El ferrocarril que promete unir dos océanos y despertó una guerra de intereses
¿Un tren que unirá dos océanos y quedó en el olvido? La historia del Ferrocarril Trasandino del Sur y los intereses que frenaron su construcción.
Un proyecto ferroviario que nació hace casi un siglo vuelve a ser noticia. El Ferrocarril Trasandino del Sur podría conectar el Atlántico con el Pacífico en tiempo récord, pero su historia está marcada por promesas incumplidas y decisiones políticas que lo congelaron. ¿Qué pasó con esta obra clave para la Patagonia?
La iniciativa, ideada por el ingeniero Domingo Pronsato, buscaba unir el puerto de Bahía Blanca con el chileno de Talcahuano. La idea era aprovechar las vías existentes y completar un tramo que convertiría al norte patagónico en un corredor bioceánico. Pero el proyecto chocó contra la falta de políticas de Estado sostenidas en el tiempo.
¿Por qué es tan importante hoy?
El contexto actual le dio nueva relevancia. El desarrollo de Vaca Muerta, el crecimiento de las exportaciones energéticas y la necesidad de salir hacia los mercados del Pacífico convierten a este ferrocarril en una pieza estratégica. Brasil ya está construyendo un corredor bioceánico de 4.500 kilómetros para llegar a China, mientras Argentina sigue mirando al costado.
Los números son contundentes: un barco tarda 7 días en ir de Bahía Blanca a Talcahuano. Con el tren, el viaje se reduciría a un día y medio. Además, cruzar la cordillera a menor altura evitaría los cierres por nieve y abarataría los costos logísticos.
Los intentos fallidos
En 1985 se sancionó la Ley 23.253 que declaraba de interés nacional la obra. Pero quedó en el papel. En 2005, el gobernador Sobisch impulsó la Ley 2505 para financiar el tramo Zapala-Las Lajas. Se construyeron algunos kilómetros, pero las críticas lo tildaron de “un tren a la nada” y otro gobierno lo paralizó. Las vías llegaron solo hasta el río Covunco.
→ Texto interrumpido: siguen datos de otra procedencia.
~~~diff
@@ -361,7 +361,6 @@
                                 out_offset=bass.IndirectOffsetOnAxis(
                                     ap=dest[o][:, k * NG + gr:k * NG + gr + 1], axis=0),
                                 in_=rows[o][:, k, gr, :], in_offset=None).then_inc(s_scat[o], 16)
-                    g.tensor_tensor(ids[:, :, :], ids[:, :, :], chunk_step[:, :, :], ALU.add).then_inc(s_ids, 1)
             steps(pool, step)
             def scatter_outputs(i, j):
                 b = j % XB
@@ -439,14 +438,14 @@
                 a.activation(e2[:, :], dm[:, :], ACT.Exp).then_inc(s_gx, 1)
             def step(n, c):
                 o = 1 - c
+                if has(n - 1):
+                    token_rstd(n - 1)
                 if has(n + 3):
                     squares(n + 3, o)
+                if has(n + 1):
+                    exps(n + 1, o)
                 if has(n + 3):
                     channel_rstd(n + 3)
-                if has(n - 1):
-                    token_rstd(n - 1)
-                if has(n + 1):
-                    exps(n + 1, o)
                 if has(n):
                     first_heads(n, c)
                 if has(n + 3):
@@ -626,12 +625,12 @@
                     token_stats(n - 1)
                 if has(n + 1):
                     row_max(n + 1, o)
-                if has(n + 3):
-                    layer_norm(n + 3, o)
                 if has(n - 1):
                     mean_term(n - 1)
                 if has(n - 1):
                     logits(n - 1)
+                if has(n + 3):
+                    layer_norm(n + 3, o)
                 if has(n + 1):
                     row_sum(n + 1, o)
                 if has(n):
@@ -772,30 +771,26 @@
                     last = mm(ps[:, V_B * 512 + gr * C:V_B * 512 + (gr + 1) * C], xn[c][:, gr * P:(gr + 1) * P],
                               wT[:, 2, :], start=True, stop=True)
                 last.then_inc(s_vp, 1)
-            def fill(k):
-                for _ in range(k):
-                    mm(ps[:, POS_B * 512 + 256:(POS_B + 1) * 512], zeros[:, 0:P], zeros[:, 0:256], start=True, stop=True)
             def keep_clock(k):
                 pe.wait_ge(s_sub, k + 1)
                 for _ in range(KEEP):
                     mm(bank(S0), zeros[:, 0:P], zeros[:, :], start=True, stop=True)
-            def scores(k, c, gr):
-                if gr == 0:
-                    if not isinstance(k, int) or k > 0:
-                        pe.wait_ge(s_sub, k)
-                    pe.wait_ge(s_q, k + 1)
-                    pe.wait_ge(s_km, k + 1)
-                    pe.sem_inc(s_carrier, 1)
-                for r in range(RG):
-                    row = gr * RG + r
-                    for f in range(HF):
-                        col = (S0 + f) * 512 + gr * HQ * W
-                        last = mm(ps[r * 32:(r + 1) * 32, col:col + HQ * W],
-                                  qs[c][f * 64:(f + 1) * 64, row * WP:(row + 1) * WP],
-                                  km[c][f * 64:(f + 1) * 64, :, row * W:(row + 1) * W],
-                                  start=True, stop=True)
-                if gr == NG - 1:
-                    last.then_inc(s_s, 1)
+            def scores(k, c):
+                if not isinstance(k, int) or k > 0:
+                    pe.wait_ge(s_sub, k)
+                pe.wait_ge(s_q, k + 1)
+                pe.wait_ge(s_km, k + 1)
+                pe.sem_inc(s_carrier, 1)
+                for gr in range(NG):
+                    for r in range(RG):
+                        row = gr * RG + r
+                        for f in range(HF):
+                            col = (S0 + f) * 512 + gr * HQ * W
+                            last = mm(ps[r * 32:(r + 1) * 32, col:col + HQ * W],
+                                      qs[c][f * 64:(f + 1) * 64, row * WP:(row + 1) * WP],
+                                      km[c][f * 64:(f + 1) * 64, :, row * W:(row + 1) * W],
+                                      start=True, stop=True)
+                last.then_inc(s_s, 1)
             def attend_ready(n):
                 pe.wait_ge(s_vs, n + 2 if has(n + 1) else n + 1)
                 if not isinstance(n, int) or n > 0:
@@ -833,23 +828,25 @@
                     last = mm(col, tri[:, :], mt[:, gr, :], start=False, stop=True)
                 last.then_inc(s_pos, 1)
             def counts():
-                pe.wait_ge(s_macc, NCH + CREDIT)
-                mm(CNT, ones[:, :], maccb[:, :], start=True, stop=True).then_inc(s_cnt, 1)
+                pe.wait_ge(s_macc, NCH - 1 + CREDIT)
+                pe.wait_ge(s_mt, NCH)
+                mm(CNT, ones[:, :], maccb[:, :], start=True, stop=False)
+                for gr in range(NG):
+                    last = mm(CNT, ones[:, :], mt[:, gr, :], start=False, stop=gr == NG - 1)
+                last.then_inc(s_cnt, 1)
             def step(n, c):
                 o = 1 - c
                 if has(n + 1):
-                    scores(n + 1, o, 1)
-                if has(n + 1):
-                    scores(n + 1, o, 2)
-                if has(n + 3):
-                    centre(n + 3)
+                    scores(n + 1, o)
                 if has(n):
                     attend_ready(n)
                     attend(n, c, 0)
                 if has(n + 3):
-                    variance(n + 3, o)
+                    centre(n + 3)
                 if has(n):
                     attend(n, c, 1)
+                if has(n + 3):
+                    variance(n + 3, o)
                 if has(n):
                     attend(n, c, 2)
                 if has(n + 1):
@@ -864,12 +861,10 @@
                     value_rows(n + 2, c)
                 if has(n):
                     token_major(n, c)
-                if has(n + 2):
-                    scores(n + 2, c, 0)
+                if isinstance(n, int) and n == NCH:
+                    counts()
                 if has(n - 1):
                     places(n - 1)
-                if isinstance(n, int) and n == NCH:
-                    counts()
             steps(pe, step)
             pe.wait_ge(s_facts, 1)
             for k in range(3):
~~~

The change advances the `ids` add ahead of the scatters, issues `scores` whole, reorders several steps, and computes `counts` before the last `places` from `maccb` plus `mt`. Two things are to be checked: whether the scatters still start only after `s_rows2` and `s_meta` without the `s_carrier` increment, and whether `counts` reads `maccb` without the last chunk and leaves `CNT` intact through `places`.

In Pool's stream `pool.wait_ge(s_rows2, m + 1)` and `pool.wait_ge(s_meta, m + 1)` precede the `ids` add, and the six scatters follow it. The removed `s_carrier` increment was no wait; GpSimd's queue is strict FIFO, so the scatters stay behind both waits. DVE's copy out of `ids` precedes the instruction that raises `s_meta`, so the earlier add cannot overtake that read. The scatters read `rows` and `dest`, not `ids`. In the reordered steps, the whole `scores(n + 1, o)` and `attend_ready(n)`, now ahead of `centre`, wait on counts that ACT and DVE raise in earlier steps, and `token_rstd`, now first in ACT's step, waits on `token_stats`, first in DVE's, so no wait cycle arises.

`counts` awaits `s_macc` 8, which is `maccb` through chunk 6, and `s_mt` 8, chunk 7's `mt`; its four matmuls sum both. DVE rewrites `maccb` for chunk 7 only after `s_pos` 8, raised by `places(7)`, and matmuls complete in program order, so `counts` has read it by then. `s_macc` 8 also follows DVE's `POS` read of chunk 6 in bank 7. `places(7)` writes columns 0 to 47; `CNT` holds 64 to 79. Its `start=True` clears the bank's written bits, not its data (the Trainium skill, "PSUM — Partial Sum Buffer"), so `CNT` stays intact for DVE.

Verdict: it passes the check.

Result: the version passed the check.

El problema de fondo, dicen los especialistas, es la falta de acuerdos binacionales. Sin una decisión conjunta entre Argentina y Chile, el proyecto seguirá siendo letra muerta. “Lo más difícil ya se hizo hace décadas”, sostienen los impulsores, “solo falta completar un tramo menor”.
La pregunta ya no es si conviene, sino cuándo se decidirá a terminarlo. Mientras tanto, la región pierde competitividad y las oportunidades se van por otros puertos.